Kalyoncu, “Kamu kuruluşları, belediyeler, mahallî idareler, kamu iktisadi teşekkülleri olabilir. Bu kuruluşların bu modele uygun bir yeri olduğu noktada bunun ucuz kiralık konut üretmek için tasarrufta bulunulmasıyla ilgili bir yol haritası paylaşıyoruz. Bu yıl sonuna kadar umarız en azından yeri belirli ve önümüzdeki sene itibariyle üretimin başladığı bir takvimi hedefliyoruz. GYODER Yeni Konut Modeli’nde devlet düzenleyici ve kural koyucu. Kiracıyla kiraya veren ortasındaki alakayı fakat şöyle tanzim edebiliyor. Bu cins erişilebilir kiralık konutlar şu şu şu kritere haiz şahıslar için üretilebilir. Onun dışında kiracının kirasını ödemesi yahut kiraya verenin kirasını toplamasıyla ilgili bir müdahalesinin biz olması gerektiğini düşünmüyoruz. Hür piyasa dinamiklerince yaşayan bir sürdürülebilir sistem olması gerektiğini düşünüyoruz. Erişilebilir kiralar olduğu için kiracılık hakkının kimsenin kaybetmek istemeyeceğini düşünüyoruz o yüzden kira ödemenin aksatılmasını mümkün görmüyoruz. Hane halkı gelirinin yüzde 30 yüzde 40 bantlarında bir kira sayısı tespit edildiği için esasen ödenebilir kira olduğundan bir tahsilat riskinin olduğunu düşünmüyoruz. Bu yüzde 30 yüzde 40 şu açıdan da kıymetli. Kentsel refah düzeyiyle birlikte toplumsal refah düzeyini yükseltmenin bir sistemi aslında. Yüzde 30’a indiğinde kiraya ayrılan bütçe geriye kalan bir yüzde 20, yüzde 30 boşa çıkıyor. Bu boşluğu çocuğunun eğitimi için, kendi gereksinimleri için, kültür sanat için, tatil için, hayat standardını yükseltecek öteki ögeler içi harcayabilir hale geliyor halkımız. Yeni konut modeli zelzele riski yüksek olan İstanbul bölgeleri muhakkak. Avrupa yahut Anadolu yakasında güneye yakın yerler. Oradaki kentsel dönüşüm rezerv konut muhtaçlığını çözecek bir öge olabilir. O yüzden oralara yakın yerler olursa bunun toplumsal tesiri çok daha yüksek olur.

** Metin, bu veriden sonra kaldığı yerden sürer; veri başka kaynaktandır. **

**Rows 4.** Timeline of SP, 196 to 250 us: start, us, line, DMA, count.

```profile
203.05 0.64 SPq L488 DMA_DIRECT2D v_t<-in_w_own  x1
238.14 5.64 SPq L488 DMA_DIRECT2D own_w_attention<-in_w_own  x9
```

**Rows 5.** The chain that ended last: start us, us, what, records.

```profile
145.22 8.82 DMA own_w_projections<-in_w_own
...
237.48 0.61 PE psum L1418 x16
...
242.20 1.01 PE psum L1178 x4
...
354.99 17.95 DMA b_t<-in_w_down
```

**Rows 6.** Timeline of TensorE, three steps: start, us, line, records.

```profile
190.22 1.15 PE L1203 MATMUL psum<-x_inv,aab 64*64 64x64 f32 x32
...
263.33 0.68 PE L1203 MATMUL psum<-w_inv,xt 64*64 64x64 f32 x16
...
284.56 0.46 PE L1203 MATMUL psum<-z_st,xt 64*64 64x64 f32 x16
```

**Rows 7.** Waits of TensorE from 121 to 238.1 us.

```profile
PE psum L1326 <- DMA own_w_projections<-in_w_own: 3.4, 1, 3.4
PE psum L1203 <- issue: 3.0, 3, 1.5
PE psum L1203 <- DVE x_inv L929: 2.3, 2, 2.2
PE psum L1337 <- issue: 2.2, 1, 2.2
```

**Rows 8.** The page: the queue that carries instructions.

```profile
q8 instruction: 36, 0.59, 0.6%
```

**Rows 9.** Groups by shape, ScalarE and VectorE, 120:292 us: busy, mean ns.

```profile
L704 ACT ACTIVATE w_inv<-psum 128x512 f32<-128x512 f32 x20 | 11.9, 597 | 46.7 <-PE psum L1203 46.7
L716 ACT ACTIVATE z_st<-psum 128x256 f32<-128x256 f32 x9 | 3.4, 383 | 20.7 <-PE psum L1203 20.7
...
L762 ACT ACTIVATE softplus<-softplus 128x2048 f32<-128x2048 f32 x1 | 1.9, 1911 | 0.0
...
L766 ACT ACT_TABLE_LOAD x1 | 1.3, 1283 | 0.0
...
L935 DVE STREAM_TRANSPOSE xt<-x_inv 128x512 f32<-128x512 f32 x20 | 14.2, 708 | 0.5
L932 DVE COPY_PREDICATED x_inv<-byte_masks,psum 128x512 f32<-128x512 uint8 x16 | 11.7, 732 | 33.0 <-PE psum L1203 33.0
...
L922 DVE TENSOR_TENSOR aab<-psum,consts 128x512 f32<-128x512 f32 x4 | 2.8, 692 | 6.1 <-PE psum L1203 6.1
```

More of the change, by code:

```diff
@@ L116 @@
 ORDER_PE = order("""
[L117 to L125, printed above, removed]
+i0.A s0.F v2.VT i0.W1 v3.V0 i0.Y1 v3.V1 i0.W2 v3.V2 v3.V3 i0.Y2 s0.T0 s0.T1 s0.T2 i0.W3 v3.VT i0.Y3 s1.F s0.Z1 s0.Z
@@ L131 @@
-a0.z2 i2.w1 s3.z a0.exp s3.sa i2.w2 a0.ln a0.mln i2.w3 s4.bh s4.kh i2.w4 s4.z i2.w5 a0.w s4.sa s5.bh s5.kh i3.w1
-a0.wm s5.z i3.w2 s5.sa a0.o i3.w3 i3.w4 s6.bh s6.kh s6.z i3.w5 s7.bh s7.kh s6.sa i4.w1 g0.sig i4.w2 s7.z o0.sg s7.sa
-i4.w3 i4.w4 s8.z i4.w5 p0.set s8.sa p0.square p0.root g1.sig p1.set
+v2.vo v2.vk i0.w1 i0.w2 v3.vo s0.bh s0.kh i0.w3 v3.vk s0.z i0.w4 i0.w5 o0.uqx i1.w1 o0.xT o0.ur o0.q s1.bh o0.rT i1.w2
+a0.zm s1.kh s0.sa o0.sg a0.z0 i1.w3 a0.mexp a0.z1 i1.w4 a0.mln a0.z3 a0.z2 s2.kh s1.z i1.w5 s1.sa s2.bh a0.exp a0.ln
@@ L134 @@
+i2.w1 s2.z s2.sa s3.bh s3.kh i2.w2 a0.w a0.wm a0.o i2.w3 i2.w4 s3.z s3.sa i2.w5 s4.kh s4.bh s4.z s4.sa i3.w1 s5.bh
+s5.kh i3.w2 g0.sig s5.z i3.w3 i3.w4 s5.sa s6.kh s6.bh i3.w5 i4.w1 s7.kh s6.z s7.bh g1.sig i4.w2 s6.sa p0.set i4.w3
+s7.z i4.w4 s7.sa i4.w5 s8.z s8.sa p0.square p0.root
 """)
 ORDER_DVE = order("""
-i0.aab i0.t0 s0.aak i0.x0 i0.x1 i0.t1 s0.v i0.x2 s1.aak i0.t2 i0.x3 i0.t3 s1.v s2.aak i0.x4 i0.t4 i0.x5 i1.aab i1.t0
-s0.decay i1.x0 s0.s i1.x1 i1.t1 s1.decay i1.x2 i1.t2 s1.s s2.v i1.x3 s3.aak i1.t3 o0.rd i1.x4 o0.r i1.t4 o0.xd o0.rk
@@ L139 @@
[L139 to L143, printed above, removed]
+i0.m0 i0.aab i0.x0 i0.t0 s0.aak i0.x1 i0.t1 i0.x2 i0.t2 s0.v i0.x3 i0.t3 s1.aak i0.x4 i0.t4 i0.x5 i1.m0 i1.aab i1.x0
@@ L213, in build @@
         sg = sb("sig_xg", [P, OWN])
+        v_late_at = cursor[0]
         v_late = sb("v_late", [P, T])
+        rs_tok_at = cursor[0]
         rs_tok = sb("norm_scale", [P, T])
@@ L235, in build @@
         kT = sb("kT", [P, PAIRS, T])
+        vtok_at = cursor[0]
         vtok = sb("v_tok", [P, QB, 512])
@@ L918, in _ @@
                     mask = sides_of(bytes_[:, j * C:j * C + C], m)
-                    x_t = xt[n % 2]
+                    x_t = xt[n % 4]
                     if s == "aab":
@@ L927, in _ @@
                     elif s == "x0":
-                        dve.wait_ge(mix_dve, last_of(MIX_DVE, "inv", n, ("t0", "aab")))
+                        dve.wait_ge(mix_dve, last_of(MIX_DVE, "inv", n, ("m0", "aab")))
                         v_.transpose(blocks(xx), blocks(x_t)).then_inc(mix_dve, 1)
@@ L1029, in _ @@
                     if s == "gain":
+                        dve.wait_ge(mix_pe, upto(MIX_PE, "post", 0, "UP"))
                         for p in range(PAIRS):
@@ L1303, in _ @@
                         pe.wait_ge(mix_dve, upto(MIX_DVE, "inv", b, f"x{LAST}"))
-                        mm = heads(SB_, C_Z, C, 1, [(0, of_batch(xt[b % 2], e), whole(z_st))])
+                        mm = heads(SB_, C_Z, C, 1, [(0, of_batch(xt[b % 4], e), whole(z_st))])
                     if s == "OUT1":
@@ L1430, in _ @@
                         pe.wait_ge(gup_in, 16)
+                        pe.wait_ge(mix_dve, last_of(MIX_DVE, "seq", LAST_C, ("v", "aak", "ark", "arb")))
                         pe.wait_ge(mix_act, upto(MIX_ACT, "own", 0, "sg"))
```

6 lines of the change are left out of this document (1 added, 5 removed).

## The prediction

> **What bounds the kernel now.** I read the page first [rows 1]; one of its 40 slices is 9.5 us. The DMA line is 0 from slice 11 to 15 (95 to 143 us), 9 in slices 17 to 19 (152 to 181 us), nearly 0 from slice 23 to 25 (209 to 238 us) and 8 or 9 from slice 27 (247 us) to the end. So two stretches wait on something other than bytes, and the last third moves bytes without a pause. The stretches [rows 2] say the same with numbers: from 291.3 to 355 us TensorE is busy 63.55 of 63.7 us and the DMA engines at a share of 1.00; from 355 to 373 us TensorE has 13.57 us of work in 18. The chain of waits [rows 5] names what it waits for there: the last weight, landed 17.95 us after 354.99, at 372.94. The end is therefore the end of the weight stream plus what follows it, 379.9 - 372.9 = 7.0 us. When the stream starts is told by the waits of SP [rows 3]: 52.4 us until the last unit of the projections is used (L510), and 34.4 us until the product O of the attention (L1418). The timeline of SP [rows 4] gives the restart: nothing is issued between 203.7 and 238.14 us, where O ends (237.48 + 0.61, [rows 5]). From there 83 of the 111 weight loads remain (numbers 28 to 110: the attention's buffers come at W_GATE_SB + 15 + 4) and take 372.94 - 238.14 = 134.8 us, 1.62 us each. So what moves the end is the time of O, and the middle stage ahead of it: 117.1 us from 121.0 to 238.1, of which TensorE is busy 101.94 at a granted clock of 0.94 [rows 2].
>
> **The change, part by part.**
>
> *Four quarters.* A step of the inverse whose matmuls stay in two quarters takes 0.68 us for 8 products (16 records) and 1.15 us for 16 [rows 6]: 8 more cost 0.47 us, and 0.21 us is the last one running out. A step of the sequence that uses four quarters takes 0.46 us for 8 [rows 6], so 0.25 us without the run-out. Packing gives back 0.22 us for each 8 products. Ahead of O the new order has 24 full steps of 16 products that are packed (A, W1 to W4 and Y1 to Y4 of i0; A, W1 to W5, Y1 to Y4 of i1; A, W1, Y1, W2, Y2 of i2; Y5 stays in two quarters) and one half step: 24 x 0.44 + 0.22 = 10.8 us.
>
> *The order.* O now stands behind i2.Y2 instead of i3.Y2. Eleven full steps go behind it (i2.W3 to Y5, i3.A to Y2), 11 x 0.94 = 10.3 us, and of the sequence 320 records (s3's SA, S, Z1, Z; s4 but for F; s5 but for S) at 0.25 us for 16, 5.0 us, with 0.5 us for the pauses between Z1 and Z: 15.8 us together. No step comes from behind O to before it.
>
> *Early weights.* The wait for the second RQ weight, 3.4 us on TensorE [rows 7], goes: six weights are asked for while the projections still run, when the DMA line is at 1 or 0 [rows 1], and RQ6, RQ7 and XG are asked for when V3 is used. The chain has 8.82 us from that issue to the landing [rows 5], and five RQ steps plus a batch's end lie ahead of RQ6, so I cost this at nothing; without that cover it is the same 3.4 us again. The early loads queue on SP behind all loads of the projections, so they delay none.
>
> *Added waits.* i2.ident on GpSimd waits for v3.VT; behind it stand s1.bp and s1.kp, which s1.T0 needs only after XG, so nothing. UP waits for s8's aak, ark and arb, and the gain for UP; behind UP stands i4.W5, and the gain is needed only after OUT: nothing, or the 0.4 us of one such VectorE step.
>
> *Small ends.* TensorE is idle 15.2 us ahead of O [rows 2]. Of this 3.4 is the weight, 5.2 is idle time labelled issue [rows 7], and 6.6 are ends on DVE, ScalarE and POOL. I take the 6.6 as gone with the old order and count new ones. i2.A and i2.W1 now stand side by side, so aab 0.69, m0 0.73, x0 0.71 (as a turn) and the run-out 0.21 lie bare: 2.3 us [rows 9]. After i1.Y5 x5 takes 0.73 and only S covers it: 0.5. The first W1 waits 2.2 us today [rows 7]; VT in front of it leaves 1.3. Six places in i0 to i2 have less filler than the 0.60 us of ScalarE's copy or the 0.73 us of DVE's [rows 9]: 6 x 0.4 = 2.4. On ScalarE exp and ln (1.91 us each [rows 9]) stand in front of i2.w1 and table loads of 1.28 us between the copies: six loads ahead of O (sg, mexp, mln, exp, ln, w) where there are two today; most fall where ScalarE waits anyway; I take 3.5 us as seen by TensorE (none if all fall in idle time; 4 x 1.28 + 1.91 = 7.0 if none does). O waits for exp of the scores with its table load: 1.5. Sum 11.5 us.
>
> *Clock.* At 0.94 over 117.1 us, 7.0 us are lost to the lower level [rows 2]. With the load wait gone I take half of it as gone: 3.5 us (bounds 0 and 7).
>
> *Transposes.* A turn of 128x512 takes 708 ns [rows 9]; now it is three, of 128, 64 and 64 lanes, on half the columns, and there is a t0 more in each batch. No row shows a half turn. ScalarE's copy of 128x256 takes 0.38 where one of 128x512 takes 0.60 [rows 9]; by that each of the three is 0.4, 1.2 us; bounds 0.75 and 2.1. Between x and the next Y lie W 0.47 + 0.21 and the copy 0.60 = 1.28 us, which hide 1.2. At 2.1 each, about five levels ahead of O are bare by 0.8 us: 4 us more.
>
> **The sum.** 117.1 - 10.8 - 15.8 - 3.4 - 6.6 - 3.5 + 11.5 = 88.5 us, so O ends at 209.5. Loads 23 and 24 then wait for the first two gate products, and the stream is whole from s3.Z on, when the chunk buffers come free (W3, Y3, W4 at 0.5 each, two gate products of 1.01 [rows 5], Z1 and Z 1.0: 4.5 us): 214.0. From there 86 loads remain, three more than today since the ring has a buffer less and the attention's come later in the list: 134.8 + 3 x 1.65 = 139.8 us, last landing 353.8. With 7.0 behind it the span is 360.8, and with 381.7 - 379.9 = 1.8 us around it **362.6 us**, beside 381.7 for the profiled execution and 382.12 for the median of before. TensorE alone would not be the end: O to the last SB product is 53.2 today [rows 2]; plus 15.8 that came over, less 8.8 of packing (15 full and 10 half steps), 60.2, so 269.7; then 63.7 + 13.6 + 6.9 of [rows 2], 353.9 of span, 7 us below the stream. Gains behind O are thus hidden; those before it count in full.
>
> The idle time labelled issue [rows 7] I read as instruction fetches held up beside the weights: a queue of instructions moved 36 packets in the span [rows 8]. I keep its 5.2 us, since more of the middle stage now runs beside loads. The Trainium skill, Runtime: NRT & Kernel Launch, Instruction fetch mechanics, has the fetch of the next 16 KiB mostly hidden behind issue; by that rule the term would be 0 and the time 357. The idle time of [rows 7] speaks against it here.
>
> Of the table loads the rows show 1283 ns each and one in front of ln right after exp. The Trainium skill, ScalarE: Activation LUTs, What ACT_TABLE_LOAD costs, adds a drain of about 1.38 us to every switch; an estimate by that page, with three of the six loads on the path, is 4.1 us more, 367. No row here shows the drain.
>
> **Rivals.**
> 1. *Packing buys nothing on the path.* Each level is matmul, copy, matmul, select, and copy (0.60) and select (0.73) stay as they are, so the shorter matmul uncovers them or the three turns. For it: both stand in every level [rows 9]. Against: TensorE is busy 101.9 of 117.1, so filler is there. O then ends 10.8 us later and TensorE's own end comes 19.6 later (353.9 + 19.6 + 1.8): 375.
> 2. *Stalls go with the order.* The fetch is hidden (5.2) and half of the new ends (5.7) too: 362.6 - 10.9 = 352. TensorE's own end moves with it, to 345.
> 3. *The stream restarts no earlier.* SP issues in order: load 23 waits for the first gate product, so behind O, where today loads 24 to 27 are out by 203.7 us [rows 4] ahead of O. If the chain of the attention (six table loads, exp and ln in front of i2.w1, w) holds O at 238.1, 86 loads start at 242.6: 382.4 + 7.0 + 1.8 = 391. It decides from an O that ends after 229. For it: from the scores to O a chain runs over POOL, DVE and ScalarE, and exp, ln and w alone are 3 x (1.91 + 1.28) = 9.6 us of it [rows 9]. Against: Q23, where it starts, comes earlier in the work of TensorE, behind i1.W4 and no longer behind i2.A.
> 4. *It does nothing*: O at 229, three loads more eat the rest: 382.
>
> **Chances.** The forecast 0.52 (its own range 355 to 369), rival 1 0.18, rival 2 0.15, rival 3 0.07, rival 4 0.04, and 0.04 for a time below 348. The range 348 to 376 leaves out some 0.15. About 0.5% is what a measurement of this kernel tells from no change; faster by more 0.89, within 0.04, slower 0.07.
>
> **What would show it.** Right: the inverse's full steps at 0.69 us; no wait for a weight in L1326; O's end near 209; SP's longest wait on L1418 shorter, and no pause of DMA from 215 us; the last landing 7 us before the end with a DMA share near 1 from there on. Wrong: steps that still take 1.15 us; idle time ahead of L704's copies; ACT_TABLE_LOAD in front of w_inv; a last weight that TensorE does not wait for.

Oradaki yerlerin bir envanterinin çıkarılması, bu envantere nazaran orada arsa sahipliği durumunun belirlenmesi, o kurumlarla irtibata geçmek üzere bir adım atabiliriz. Bunun dışında o arsa sahipleri de bu modeli kullanmak istemekle ilgili bir inisiyatifte bulunurlarsa derneğimizle bir iş birliği yapabilirler” diye konuştu.